On peut faire le même type de remarque à propos de l’emploi d’émojis ou de stickers, pictogrammes que l’on va piocher dans un stock externe, pour émailler la conversation de ponctuations émotives, ludiques ou décoratives.

Ce lexique se rapproche toutefois dans son usage de celui d’un alphabet visuel, dans la mesure où il propose des unités polyvalentes, dont la signification réduite permet de les mobiliser dans une grande variété de contextes. On est ici dans un espace intermédiaire entre l’universalité des formes symboliques et le caractère plus situé de l’iconographie. De nombreux usages conversationnels (voir exemple ci-dessus) tendent à généraliser la signification d’une image, ce qui la rapproche de la polyvalence de l’émoji ou du sticker. L’usage conversationnel de l’image alimente un processus de symbolisation des formes visuelles.

L’adaptabilité de l’outil énonciatif apparaît comme une caractéristique essentielle de la performance communicationnelle. La moindre versatilité de l’image explique à elle seule cinq traits typiques de son usage conversationnel: son usage ponctuel, son caractère stéréotypé, sa réduction à un message simple, sa dimension volontiers aphoristique, enfin sa mobilisation essentiellement appropriative.

  1. W. J. T. Mitchell, Iconologie, Les Prairies ordinaires, 2009, p. 93. []

5 réflexions au sujet de « Des images venues d’ailleurs »

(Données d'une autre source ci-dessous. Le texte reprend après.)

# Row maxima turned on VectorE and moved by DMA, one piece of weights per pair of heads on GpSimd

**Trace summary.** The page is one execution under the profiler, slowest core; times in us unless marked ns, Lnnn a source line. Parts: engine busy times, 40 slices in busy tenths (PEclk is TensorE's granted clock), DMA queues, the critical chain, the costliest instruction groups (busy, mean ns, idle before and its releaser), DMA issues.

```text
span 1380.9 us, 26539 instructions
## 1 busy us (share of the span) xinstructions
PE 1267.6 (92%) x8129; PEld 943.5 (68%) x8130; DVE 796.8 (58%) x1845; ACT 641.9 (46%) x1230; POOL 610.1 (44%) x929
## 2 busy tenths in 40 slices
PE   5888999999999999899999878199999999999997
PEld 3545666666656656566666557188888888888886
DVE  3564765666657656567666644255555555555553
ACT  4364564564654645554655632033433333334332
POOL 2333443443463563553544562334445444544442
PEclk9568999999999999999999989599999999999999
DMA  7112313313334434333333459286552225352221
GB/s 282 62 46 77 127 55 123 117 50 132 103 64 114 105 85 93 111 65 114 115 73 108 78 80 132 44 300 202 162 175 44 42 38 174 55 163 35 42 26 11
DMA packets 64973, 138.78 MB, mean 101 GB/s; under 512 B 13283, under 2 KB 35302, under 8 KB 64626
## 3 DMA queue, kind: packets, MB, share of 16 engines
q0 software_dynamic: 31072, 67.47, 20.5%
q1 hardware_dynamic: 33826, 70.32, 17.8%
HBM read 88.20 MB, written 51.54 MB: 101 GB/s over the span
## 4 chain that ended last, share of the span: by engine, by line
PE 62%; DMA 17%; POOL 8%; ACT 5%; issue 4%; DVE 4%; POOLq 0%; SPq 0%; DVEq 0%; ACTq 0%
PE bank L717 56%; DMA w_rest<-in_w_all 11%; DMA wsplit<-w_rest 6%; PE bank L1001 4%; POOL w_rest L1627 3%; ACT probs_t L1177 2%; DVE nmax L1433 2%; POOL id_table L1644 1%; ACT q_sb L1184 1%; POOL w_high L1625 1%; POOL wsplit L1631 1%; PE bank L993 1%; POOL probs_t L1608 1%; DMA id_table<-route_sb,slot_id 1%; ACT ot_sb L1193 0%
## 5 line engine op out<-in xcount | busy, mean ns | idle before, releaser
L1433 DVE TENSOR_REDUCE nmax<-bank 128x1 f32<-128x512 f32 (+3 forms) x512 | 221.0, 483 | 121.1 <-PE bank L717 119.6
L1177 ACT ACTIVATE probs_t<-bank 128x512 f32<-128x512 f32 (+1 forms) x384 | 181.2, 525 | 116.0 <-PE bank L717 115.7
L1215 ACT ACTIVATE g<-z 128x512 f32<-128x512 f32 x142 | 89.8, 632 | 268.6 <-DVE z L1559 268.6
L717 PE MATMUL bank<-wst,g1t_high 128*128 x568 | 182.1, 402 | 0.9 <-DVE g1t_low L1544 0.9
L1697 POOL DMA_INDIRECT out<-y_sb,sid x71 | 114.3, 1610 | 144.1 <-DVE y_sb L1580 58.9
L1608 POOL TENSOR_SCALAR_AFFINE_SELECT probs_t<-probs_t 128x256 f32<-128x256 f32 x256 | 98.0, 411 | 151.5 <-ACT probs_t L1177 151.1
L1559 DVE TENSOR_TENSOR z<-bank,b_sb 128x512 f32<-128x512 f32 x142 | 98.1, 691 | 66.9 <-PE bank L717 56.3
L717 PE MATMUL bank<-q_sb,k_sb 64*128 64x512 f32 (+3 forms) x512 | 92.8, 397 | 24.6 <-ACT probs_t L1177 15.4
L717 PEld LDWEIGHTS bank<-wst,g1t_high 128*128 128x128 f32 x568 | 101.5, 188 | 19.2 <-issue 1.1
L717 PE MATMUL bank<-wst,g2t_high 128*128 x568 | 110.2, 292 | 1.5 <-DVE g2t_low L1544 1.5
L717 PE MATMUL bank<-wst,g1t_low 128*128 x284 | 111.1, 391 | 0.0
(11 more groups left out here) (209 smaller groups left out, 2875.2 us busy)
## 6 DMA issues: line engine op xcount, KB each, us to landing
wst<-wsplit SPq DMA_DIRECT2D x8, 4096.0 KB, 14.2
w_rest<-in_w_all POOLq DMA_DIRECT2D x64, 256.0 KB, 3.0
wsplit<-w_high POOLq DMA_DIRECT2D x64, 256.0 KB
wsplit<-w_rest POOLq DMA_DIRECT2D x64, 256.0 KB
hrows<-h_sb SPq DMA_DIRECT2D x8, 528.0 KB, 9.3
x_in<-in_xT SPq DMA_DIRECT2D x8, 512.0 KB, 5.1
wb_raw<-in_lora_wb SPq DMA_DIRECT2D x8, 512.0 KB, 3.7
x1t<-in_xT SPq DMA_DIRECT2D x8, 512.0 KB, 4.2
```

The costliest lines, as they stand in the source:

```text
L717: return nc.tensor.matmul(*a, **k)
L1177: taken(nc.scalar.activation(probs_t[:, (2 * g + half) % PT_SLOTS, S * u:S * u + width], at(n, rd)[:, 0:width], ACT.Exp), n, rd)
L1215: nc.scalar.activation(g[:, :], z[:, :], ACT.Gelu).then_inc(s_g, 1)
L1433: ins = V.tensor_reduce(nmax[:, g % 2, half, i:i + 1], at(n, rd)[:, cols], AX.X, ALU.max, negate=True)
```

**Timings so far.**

  1. Alain Korkos me fait remarquer sur Facebook que la parole est « facile et rapide à produire », alors que « produire une image demande plus de temps ». On peut discuter cette distinction (un outil comme le smartphone a rendu la production de l’image facile et rapide), mais elle reste globalement valable. Je pense toutefois qu’au-delà du critère de la facilité de production, l’obstacle principal reste le fait qu’une image est une forme figée, comme une phrase qu’on ne pourrait plus modifier. De même qu’un répertoire d’idéogrammes est forcément beaucoup plus abondant qu’un alphabet (le chinois compte par exemple entre 40.000 et 60.000 caractères), l’usage de formes figées oblige à recourir à un lexique étendu, qu’il ne paraîtrait pas pertinent de produire de manière autonome.

    Le recours à un répertoire de formes existantes permet également de jouer du registre de la référence culturelle, qui représente une plus-value du point de vue conversationnel. C’est pourquoi l’expression linguistique la plus proche de l’image est le proverbe: forme figée preéxistante, utilisée de manière citationnelle, avec le bénéfice de l’autorité conférée par la reconnaissance publique.